*Problem:*
Give the lines below again exactly, starting with the line that holds "us | 200.5 us |" and going on through the line that holds "- the case within".

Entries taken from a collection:
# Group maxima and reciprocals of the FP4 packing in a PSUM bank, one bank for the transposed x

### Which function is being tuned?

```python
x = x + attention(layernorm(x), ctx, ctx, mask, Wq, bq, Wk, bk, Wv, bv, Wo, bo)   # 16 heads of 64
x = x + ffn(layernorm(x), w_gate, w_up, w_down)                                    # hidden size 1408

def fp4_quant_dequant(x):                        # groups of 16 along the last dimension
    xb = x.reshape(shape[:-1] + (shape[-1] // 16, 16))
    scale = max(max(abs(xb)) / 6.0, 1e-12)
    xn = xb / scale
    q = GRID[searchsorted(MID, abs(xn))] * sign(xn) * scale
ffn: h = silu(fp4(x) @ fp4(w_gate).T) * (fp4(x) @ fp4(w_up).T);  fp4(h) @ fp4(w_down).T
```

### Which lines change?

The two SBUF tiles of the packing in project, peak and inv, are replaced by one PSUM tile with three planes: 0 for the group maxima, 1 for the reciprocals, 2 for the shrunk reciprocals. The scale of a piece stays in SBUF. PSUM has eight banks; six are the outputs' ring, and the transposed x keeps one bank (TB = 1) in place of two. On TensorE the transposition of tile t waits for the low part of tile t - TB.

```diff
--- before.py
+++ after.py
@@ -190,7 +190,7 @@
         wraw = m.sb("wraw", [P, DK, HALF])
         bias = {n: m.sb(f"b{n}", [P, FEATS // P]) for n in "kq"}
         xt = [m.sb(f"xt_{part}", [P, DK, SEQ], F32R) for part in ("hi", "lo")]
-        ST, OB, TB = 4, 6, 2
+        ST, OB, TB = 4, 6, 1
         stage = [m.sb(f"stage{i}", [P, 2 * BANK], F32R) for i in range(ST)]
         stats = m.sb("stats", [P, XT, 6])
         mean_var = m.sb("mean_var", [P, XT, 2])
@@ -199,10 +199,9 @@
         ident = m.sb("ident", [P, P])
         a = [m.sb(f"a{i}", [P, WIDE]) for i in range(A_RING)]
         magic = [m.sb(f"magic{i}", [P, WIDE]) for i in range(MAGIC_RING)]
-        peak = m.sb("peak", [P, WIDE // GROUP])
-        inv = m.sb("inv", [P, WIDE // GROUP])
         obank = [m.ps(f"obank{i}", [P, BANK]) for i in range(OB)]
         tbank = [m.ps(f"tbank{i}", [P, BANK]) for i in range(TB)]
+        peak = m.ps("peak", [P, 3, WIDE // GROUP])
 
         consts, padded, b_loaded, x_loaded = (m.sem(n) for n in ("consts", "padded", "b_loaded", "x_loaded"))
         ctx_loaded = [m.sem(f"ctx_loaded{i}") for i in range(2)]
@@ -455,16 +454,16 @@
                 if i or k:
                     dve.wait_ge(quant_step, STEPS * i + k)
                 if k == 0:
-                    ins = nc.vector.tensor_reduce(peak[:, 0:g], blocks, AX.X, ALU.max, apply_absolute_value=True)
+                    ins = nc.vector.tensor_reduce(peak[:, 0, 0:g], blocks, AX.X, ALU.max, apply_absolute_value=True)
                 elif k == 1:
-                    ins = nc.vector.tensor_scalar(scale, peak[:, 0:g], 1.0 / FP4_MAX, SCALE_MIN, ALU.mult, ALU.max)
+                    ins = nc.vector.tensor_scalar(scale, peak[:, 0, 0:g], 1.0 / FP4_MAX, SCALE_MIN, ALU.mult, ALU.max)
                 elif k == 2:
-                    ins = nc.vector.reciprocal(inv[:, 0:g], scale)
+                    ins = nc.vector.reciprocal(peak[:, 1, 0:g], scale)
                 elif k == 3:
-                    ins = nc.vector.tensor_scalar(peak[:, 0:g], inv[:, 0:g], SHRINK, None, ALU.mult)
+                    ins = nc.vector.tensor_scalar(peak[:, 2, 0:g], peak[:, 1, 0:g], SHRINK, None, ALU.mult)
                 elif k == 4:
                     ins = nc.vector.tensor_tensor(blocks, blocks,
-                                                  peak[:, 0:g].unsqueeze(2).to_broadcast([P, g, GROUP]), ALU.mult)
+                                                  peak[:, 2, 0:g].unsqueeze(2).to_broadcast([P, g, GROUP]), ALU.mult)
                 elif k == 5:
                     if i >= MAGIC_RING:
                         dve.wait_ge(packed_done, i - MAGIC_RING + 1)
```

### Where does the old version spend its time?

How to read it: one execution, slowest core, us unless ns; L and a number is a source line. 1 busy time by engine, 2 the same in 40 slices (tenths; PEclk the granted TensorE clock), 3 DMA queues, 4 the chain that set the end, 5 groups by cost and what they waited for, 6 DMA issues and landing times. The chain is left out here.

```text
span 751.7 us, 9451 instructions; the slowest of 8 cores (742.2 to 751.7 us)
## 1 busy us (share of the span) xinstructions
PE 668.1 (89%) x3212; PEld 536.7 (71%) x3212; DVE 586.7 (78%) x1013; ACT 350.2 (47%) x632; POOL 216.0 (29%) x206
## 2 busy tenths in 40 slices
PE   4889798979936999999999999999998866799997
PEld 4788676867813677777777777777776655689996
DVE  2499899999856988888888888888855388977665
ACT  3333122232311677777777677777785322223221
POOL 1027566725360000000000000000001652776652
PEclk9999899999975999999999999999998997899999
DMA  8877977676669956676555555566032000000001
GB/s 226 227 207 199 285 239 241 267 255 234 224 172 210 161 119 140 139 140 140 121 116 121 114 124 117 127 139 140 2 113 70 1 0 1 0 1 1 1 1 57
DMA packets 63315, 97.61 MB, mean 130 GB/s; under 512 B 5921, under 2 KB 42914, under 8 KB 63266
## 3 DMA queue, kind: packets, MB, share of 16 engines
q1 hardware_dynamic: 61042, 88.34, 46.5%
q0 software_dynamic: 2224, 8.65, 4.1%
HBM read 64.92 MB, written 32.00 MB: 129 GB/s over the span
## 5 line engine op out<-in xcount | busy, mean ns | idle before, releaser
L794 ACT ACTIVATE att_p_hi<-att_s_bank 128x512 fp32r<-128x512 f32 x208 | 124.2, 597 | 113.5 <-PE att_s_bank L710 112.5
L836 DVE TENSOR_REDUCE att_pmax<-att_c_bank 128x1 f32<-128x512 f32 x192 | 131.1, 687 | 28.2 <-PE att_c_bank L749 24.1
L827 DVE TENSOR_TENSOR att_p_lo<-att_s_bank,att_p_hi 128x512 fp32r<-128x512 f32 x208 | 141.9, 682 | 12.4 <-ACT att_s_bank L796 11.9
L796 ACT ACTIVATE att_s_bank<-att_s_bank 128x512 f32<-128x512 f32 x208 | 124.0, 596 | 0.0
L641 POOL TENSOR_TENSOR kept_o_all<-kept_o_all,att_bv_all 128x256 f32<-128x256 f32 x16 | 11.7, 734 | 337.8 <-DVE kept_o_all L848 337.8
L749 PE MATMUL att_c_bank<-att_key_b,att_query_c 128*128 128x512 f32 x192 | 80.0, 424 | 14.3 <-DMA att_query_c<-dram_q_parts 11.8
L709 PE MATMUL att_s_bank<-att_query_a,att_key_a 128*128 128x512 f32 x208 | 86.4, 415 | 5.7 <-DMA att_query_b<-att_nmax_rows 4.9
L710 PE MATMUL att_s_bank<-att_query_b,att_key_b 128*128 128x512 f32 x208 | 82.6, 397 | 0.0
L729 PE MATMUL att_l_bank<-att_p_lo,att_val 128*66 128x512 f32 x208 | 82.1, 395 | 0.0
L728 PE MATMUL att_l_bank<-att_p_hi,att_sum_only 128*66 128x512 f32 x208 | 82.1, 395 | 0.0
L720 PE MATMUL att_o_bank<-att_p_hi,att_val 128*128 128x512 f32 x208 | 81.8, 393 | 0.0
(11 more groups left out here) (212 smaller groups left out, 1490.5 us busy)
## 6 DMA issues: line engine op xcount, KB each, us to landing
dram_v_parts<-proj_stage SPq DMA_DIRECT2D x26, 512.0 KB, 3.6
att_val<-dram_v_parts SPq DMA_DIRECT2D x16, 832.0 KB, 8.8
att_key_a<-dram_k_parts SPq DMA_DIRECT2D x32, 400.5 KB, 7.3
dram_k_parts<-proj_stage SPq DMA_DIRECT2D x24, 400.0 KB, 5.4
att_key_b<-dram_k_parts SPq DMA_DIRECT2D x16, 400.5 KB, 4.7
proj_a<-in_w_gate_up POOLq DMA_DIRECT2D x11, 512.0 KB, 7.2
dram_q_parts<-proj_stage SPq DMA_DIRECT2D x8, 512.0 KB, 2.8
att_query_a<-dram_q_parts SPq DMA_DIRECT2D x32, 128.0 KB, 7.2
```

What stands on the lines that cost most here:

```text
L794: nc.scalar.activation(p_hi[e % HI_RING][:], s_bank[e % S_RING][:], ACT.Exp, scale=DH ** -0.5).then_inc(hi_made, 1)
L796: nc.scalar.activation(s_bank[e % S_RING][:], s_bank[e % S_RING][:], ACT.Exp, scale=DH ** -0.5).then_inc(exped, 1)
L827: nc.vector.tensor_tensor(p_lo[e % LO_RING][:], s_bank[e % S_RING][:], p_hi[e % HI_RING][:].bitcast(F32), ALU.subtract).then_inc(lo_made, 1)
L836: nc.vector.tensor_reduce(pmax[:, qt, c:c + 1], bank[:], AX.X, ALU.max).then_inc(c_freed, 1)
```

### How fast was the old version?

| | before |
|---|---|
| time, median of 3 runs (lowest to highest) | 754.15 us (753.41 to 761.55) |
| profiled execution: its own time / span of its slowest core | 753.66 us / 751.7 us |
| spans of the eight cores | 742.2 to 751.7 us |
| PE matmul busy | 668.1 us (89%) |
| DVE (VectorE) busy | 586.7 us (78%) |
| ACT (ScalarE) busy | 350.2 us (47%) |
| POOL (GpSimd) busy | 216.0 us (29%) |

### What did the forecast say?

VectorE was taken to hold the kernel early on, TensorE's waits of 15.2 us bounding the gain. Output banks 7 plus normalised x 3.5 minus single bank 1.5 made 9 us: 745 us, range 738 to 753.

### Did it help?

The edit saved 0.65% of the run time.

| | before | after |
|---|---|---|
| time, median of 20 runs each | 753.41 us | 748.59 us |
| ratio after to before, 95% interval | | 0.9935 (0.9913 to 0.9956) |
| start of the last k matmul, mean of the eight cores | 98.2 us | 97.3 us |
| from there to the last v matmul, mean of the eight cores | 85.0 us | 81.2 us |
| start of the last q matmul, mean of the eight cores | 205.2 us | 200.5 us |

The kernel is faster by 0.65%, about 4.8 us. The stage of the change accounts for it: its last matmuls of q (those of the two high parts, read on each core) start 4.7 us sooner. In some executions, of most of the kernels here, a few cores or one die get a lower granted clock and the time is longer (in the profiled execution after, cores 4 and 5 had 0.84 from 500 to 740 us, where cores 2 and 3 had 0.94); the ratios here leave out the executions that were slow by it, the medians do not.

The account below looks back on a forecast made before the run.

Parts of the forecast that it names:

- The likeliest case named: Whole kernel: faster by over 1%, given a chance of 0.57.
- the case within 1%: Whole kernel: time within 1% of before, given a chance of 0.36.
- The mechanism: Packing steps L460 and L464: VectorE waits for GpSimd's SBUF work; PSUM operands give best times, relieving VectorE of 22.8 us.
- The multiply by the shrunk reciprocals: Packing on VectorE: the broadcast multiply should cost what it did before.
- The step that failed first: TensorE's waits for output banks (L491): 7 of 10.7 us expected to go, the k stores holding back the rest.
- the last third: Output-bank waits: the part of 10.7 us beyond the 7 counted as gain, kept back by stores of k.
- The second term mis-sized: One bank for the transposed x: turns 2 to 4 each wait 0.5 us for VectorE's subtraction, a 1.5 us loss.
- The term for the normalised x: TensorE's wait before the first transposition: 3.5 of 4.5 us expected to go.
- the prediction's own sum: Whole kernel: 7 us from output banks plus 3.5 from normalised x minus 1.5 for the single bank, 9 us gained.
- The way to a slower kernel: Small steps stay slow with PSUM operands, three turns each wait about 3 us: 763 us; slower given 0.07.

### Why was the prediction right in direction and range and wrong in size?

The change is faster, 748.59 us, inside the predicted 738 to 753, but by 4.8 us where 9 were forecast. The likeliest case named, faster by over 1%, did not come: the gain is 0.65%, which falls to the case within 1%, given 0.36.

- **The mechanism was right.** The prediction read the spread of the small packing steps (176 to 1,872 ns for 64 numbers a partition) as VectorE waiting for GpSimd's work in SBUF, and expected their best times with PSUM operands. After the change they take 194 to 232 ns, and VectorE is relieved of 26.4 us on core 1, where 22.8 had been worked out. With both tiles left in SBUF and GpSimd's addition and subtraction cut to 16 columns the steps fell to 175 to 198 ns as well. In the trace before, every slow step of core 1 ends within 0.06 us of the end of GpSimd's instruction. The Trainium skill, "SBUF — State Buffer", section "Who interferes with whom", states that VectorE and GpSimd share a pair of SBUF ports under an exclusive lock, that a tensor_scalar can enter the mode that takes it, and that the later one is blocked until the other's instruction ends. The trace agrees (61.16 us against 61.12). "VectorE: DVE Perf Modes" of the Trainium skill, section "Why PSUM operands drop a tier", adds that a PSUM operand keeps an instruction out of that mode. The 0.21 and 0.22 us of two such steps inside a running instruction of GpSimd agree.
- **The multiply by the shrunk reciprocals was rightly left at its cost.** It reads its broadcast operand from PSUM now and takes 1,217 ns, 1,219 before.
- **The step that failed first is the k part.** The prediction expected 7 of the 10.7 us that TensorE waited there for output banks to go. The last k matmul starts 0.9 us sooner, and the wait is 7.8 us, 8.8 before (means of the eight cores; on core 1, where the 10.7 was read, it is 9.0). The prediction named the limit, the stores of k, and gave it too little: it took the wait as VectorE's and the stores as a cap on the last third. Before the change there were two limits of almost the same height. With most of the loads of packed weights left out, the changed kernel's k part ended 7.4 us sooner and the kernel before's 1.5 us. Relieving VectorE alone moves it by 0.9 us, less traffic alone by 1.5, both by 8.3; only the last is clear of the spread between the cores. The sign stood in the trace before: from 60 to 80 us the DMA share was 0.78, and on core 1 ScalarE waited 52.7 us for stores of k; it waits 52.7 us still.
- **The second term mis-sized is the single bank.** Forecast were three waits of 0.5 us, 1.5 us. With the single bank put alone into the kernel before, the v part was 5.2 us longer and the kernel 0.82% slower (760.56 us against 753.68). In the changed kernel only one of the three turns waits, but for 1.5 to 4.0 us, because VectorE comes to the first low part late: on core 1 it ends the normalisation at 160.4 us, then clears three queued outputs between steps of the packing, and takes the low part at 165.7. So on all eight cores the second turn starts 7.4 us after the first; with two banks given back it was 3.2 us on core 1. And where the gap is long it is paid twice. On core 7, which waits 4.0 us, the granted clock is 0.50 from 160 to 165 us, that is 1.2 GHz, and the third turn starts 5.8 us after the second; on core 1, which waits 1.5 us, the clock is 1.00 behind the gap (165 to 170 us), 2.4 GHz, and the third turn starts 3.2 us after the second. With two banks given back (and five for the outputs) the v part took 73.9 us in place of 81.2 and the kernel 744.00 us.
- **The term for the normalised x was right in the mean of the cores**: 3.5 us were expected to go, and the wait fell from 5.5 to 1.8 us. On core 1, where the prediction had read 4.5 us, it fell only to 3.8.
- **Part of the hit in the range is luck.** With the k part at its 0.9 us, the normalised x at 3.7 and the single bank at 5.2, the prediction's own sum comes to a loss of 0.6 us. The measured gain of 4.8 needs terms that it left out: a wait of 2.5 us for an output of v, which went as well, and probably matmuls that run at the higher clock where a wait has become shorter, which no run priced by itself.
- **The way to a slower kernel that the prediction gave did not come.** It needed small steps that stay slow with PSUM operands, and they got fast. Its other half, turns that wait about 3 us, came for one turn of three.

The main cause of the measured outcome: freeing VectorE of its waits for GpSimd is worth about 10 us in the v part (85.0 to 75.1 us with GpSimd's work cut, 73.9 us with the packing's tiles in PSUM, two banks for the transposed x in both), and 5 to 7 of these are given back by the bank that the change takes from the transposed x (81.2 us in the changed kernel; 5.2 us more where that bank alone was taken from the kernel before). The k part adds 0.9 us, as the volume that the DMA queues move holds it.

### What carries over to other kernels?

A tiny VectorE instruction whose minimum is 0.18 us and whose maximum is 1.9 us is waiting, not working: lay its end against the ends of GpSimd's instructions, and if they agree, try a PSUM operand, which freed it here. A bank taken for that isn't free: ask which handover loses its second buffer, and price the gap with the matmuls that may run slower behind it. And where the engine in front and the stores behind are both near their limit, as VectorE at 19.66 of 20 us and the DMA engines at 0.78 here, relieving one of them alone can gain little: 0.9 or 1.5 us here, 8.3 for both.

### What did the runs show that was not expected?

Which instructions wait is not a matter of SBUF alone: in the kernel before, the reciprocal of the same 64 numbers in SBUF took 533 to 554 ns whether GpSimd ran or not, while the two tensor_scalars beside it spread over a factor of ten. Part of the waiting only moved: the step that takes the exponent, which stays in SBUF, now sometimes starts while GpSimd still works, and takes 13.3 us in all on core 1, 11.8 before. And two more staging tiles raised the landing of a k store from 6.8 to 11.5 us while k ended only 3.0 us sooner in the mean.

*Written reply:*
| start of the last q matmul, mean of the eight cores | 205.2 us | 200.5 us |

The kernel is faster by 0.65%, about 4.8 us. The stage of the change accounts for it: its last matmuls of q (those of the two high parts, read on each core) start 4.7 us sooner. In some executions, of most of the kernels here, a few cores or one die get a lower granted clock and the time is longer (in the profiled execution after, cores 4 and 5 had 0.84 from 500 to 740 us, where cores 2 and 3 had 0.94); the ratios here leave out the executions that were slow by it, the medians do not.

The account below looks back on a forecast made before the run.

Parts of the forecast that it names:

- The likeliest case named: Whole kernel: faster by over 1%, given a chance of 0.57.
- the case within 1%: Whole kernel: time within 1% of before, given a chance of 0.36.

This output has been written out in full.